▶ Listed entries:
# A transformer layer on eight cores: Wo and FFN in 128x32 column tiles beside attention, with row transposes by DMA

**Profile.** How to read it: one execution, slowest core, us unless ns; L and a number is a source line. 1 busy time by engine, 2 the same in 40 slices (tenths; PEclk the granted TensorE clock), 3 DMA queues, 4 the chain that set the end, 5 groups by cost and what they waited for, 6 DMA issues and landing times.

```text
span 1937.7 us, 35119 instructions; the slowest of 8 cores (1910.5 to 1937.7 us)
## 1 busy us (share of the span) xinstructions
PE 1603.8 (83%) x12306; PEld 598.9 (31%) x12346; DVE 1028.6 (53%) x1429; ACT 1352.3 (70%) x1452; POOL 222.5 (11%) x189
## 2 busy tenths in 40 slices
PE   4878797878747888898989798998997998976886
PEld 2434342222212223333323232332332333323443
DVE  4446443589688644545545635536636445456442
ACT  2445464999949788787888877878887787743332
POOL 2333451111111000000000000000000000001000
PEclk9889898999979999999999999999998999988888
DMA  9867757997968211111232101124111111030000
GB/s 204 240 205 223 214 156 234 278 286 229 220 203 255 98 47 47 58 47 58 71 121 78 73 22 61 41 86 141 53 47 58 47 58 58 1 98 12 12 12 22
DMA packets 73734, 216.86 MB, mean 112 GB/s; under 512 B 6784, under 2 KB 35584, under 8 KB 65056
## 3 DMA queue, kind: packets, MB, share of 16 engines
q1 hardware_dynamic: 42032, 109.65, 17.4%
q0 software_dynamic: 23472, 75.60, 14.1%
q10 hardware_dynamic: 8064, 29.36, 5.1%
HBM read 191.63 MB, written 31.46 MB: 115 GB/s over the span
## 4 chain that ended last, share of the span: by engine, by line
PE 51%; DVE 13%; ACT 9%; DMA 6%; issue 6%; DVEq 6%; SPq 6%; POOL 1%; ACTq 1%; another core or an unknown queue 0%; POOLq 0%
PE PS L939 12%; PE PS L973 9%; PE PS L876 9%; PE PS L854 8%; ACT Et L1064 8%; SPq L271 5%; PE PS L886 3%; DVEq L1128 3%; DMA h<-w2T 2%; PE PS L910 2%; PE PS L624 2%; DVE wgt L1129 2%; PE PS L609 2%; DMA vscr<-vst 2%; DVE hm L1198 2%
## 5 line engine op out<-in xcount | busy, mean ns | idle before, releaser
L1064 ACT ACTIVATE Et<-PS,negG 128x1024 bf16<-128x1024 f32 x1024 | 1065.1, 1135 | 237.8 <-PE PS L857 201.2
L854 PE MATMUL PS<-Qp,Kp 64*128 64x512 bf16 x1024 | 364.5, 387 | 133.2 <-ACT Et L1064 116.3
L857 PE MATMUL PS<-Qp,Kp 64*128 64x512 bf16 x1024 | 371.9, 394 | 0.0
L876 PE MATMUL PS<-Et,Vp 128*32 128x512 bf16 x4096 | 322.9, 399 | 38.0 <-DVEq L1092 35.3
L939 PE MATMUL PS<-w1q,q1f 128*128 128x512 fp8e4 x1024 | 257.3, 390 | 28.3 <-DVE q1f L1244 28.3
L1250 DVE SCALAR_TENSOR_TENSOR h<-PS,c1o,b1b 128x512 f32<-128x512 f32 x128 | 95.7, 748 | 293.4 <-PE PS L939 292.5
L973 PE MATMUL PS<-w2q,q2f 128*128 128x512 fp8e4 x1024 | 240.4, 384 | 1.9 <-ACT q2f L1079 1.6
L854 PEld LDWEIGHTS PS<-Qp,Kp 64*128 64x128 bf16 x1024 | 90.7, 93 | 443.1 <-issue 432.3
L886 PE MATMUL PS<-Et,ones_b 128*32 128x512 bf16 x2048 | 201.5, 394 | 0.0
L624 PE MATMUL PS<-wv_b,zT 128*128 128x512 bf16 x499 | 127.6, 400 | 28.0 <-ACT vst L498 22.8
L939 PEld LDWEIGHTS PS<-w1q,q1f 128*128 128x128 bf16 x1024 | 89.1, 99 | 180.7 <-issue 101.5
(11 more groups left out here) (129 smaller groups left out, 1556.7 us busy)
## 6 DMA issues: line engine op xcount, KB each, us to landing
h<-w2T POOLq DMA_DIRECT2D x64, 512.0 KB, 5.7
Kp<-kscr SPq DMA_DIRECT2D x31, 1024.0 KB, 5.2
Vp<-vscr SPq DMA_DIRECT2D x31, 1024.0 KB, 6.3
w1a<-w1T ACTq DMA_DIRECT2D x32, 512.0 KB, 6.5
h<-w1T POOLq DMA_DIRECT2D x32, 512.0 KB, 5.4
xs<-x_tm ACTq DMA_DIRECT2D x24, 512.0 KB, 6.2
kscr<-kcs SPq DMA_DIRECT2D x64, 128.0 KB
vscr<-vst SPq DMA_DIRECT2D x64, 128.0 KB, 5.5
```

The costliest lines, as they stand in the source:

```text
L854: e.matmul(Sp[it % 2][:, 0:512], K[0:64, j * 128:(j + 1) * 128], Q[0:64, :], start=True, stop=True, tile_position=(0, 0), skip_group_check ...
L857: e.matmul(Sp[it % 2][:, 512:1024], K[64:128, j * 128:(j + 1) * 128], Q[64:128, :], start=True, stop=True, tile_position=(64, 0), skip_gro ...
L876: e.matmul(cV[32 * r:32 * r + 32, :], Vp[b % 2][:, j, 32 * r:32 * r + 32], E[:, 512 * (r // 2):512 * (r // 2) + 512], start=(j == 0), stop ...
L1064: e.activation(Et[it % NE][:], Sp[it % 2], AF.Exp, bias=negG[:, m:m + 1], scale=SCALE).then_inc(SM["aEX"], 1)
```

▶ Task details: Reproduce the material precisely, including every line.

▶ Reply:
# A transformer layer on eight cores: Wo and FFN in 128x32 column tiles beside attention, with row transposes by DMA

**Profile.** How to read it: one execution, slowest core, us unless ns; L and a number is a source line. 1 busy time by engine, 2 the same in 40 slices (tenths; PEclk the granted TensorE clock), 3 DMA queues, 4 the chain that set the end, 5 groups by cost and what they waited for, 6 DMA issues and landing times.

```text
span 1937.7 us, 35119 instructions; the slowest of 8 cores (1910.5 to 1937.7 us)
## 1 busy us (share of the span) xinstructions
PE 1603.8 (83%) x12306; PEld 598.9 (31%) x12346; DVE 1028.6 (53%) x1429; ACT 1352.3 (70%) x1452; POOL 222.5 (11%) x189
## 2 busy tenths in 40 slices
PE   4878797878747888898989798998997998976886
PEld 2434342222212223333323232332332333323443
DVE  4446443589688644545545635536636445456442
ACT  2445464999949788787888877878887787743332
POOL 2333451111111000000000000000000000001000
PEclk9889898999979999999999999999998999988888
DMA  9867757997968211111232101124111111030000
GB/s 204 240 205 223 214 156 234 278 286 229 220 203 255 98 47 47 58 47 58 71 121 78 73 22 61 41 86 141 53 47 58 47 58 58 1 98 12 12 12 22
DMA packets 73734, 216.86 MB, mean 112 GB/s; under 512 B 6784, under 2 KB 35584, under 8 KB 65056
## 3 DMA queue, kind: packets, MB, share of 16 engines
q1 hardware_dynamic: 42032, 109.65, 17.4%
q0 software_dynamic: 23472, 75.60, 14.1%
q10 hardware_dynamic: 8064, 29.36, 5.1%
HBM read 191.63 MB, written 31.46 MB: 115 GB/s over the span
## 4 chain that ended last, share of the span: by engine, by line
PE 51%; DVE 13%; ACT 9%; DMA 6%; issue 6%; DVEq 6%; SPq 6%; POOL 1%; ACTq 1%; another core or an unknown queue 0%; POOLq 0%
PE PS L939 12%; PE PS L973 9%; PE PS L876 9%; PE PS L854 8%; ACT Et L1064 8%; SPq L271 5%; PE PS L886 3%; DVEq L1128 3%; DMA h<-w2T 2%; PE PS L910 2%; PE PS L624 2%; DVE wgt L1129 2%; PE PS L609 2%; DMA vscr<-vst 2%; DVE hm L1198 2%
## 5 line engine op out<-in xcount | busy, mean ns | idle before, releaser
L1064 ACT ACTIVATE Et<-PS,negG 128x1024 bf16<-128x1024 f32 x1024 | 1065.1, 1135 | 237.8 <-PE PS L857 201.2
L854 PE MATMUL PS<-Qp,Kp 64*128 64x512 bf16 x1024 | 364.5, 387 | 133.2 <-ACT Et L1064 116.3
L857 PE MATMUL PS<-Qp,Kp 64*128 64x512 bf16 x1024 | 371.9, 394 | 0.0
L876 PE MATMUL PS<-Et,Vp 128*32 128x512 bf16 x4096 | 322.9, 399 | 38.0 <-DVEq L1092 35.3
L939 PE MATMUL PS<-w1q,q1f 128*128 128x512 fp8e4 x1024 | 257.3, 390 | 28.3 <-DVE q1f L1244 28.3
L1250 DVE SCALAR_TENSOR_TENSOR h<-PS,c1o,b1b 128x512 f32<-128x512 f32 x128 | 95.7, 748 | 293.4 <-PE PS L939 292.5
L973 PE MATMUL PS<-w2q,q2f 128*128 128x512 fp8e4 x1024 | 240.4, 384 | 1.9 <-ACT q2f L1079 1.6
L854 PEld LDWEIGHTS PS<-Qp,Kp 64*128 64x128 bf16 x1024 | 90.7, 93 | 443.1 <-issue 432.3
L886 PE MATMUL PS<-Et,ones_b 128*32 128x512 bf16 x2048 | 201.5, 394 | 0.0
L624 PE MATMUL PS<-wv_b,zT 128*128 128x512 bf16 x499 | 127.6, 400 | 28.0 <-ACT vst L498 22.8
L939 PEld LDWEIGHTS PS<-w1q,q1f 128*128 128x128 bf16 x1024 | 89.1, 99 | 180.7 <-issue 101.5
(11 more groups left out here) (129 smaller groups left out, 1556.7 us busy)
## 6 DMA issues: line engine op xcount, KB each, us to landing
h<-w2T POOLq DMA_DIRECT2D x64, 512.0 KB, 5.7
Kp<-kscr SPq DMA_DIRECT2D x31, 1024.0 KB, 5.2
Vp<-vscr SPq DMA_DIRECT2D x31, 1024.0 KB, 6.3
w1a<-w1T ACTq DMA_DIRECT2D x32, 512.0 KB, 6.5
h<-w1T POOLq DMA_DIRECT2D x32, 512.0 KB, 5.4
xs<-x_tm ACTq DMA_DIRECT2D x24, 512.0 KB, 6.2
kscr<-kcs SPq DMA_DIRECT2D x64, 128.0 KB
vscr<-vst SPq DMA_DIRECT2D x64, 128.0 KB, 5.5
```

The costliest lines, as they stand in the source:

```text
L854: e.matmul(Sp[it % 2][:, 0:512], K[0:64, j * 128:(j + 1) * 128], Q[0:64, :], start=True, stop=True, tile_position=(0, 0), skip_group_check ...
L857: e.matmul(Sp[it % 2][:, 512:1024], K[64:128, j * 128:(j + 1) * 128], Q[64:128, :], start=True, stop=True, tile_position=(64, 0), skip_gro ...
L876: e.matmul(cV[32 * r:32 * r + 32, :], Vp[b % 2][:, j, 32 * r:32 * r + 32], E[:, 512 * (r // 2):512 * (r // 2) + 512], start=(j == 0), stop ...
L1064: e.activation(Et[it % NE][:], Sp[it % 2], AF.Exp, bias=negG[:, m:m + 1], scale=SCALE).then_inc(SM["aEX"], 1)
```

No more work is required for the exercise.